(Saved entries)

# # # # #

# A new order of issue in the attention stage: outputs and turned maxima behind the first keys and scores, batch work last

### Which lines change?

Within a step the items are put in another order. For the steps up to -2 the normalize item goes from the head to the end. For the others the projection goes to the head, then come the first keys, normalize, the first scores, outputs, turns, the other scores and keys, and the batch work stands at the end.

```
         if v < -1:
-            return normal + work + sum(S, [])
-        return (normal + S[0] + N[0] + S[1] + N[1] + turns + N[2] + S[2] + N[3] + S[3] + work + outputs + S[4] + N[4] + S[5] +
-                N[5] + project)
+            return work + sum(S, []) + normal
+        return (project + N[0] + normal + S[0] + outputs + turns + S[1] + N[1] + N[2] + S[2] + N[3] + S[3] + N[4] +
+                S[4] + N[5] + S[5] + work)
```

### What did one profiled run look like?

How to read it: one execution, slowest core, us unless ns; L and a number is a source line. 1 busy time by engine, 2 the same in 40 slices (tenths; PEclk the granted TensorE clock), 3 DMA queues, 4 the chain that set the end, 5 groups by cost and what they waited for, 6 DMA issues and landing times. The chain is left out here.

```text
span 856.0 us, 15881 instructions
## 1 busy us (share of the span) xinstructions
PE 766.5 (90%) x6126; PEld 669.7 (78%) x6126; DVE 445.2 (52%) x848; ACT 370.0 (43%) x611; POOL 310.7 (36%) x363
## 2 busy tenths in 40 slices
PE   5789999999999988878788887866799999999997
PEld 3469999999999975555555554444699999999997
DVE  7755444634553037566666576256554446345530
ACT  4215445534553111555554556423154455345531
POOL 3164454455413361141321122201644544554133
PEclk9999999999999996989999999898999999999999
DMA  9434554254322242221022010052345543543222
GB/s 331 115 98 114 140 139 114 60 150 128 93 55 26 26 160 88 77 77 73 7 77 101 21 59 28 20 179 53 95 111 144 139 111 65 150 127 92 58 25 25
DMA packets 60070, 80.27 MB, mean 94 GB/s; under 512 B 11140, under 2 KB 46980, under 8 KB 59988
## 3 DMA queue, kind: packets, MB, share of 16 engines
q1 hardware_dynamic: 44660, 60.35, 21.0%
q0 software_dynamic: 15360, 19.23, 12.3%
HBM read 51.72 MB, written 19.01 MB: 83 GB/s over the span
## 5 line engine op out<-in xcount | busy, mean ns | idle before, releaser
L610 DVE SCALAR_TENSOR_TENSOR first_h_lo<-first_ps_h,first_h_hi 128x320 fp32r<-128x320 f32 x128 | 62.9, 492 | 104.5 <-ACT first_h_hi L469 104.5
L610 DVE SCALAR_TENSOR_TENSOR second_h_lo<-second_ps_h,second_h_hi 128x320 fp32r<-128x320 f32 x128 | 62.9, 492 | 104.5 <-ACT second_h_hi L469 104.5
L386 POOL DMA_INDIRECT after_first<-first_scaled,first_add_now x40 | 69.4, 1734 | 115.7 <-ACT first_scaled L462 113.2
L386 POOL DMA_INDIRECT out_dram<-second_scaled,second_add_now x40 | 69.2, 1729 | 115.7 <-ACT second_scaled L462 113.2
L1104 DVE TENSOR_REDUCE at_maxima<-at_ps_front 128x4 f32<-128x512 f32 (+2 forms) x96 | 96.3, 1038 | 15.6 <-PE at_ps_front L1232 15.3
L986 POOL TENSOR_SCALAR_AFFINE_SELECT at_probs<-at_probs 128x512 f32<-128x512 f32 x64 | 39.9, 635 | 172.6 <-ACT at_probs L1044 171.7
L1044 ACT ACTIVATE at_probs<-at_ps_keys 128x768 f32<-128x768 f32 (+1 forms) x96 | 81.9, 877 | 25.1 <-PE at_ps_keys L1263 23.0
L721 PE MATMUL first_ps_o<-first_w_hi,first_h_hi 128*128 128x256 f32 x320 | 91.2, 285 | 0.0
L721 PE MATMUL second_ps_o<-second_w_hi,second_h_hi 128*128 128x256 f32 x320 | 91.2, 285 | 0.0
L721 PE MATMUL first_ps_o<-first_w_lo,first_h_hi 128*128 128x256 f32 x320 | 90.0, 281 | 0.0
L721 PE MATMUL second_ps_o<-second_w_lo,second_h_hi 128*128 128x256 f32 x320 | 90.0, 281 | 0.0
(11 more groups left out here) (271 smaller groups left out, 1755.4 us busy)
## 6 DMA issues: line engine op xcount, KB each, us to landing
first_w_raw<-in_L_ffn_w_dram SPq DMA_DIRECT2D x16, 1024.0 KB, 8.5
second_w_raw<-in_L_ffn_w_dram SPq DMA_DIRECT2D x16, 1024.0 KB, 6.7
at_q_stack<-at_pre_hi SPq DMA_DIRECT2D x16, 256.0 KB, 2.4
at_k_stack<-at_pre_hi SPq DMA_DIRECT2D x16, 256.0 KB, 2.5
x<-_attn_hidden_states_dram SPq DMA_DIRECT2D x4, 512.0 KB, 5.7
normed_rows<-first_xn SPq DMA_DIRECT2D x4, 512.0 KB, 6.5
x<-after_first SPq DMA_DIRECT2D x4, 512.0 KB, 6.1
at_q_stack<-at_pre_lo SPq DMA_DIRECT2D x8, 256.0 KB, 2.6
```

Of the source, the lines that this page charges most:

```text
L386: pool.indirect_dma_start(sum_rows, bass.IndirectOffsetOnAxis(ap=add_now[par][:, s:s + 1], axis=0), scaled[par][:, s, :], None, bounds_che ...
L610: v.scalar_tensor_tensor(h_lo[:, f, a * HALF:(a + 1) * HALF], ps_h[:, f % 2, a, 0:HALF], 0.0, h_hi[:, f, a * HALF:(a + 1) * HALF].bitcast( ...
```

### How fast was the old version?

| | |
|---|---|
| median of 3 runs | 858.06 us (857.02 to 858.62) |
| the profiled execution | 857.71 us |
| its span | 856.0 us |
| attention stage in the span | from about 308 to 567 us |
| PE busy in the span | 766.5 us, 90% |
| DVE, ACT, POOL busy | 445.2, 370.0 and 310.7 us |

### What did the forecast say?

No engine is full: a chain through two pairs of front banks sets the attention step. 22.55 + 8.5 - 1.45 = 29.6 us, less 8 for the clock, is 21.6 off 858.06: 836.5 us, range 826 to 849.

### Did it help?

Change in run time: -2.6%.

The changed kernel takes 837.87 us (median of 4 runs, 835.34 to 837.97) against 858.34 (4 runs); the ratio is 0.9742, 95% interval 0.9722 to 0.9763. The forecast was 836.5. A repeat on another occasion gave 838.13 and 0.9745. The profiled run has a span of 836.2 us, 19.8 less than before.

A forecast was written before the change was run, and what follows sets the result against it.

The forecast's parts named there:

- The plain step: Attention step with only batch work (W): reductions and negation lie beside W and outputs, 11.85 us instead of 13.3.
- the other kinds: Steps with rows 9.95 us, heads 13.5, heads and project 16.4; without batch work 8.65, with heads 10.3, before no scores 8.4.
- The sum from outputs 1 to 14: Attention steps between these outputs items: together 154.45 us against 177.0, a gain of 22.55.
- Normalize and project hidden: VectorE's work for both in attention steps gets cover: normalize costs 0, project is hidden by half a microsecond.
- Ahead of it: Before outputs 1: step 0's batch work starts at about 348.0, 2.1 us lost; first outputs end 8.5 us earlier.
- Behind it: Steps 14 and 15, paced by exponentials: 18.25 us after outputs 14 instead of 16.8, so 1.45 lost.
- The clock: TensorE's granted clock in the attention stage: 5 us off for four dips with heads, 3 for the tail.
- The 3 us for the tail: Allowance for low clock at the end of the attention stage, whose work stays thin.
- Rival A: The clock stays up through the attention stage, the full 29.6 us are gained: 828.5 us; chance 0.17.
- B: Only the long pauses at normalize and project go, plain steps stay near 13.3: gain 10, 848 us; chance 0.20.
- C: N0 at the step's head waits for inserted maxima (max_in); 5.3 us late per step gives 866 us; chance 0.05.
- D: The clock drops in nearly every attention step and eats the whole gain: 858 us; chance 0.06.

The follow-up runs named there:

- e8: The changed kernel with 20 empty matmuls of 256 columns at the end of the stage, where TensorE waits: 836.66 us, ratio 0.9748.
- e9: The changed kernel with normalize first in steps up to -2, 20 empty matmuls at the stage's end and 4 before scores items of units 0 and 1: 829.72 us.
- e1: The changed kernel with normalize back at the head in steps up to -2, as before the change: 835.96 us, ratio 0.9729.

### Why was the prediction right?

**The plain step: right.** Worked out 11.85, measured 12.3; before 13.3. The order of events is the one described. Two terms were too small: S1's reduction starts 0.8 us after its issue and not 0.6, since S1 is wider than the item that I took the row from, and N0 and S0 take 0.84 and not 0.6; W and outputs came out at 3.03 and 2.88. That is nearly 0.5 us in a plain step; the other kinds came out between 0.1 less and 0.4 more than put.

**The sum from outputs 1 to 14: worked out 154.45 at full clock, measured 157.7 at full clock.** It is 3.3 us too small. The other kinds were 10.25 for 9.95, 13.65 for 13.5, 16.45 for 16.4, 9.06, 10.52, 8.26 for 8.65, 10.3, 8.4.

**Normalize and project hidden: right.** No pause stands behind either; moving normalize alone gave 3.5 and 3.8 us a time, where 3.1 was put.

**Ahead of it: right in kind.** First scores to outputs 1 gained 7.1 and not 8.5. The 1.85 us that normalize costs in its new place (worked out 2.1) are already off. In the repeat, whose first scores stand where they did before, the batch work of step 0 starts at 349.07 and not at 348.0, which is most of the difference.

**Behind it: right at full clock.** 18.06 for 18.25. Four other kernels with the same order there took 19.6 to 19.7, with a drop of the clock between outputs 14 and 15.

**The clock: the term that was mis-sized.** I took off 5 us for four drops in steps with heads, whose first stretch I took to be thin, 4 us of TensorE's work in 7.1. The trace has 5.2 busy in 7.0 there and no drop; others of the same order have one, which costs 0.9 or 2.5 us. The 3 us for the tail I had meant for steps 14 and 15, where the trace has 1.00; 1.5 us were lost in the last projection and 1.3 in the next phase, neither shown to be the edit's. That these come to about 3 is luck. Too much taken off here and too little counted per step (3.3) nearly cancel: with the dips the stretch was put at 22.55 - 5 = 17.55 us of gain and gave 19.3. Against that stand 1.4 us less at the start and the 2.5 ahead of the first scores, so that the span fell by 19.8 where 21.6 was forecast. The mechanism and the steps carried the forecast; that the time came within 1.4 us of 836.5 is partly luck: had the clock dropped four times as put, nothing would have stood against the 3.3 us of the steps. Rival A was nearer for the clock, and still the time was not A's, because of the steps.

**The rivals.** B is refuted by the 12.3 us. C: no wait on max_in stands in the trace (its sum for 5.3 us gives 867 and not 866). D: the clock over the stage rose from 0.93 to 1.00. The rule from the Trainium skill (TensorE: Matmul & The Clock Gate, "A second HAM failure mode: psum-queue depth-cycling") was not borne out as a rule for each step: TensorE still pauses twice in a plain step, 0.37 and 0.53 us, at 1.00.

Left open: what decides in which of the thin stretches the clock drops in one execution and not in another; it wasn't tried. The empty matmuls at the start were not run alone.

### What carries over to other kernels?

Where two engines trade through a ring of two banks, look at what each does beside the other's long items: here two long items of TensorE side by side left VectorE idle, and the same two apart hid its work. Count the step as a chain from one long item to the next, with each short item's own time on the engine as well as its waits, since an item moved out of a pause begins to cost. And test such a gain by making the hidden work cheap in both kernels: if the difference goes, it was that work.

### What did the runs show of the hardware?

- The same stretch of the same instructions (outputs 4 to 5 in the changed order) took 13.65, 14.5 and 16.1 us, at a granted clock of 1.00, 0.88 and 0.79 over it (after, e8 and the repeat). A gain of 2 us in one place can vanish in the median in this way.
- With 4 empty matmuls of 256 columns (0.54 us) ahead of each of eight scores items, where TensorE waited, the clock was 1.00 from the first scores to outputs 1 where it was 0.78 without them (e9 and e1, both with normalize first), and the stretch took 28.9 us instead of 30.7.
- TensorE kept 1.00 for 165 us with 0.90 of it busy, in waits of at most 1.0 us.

# # # # #

THE TASK: Out of the data above, set down the lines from the one with "outputs 14 and 15." to the one with "us, at 1.00.", both included, exactly as written and with no additions.

EXPECTED ANSWER:
**Behind it: right at full clock.** 18.06 for 18.25. Four other kernels with the same order there took 19.6 to 19.7, with a drop of the clock between outputs 14 and 15.

**The clock: the term that was mis-sized.** I took off 5 us for four drops in steps with heads, whose first stretch I took to be thin, 4 us of TensorE's work in 7.1. The trace has 5.2 busy in 7.0 there and no drop; others of the same order have one, which costs 0.9 or 2.5 us. The 3 us for the tail I had meant for steps 14 and 15, where the trace has 1.00; 1.5 us were lost in the last projection and 1.3 in the next phase, neither shown to be the edit's. That these come to about 3 is luck. Too much taken off here and too little counted per step (3.3) nearly cancel: with the dips the stretch was put at 22.55 - 5 = 17.55 us of gain and gave 19.3. Against that stand 1.4 us less at the start and the 2.5 ahead of the first scores, so that the span fell by 19.8 where 21.6 was forecast. The mechanism and the steps carried the forecast; that the time came within 1.4 us of 836.5 is partly luck: had the clock dropped four times as put, nothing would have stood against the 3.3 us of the steps. Rival A was nearer for the clock, and still the time was not A's, because of the steps.

**The rivals.** B is refuted by the 12.3 us. C: no wait on max_in stands in the trace (its sum for 5.3 us gives 867 and not 866). D: the clock over the stage rose from 0.93 to 1.00. The rule from the Trainium skill (TensorE: Matmul & The Clock Gate, "A second HAM failure mode: psum-queue depth-cycling") was not borne out as a rule for each step: TensorE still pauses twice in a plain step, 0.37 and 0.53 us, at 1.00.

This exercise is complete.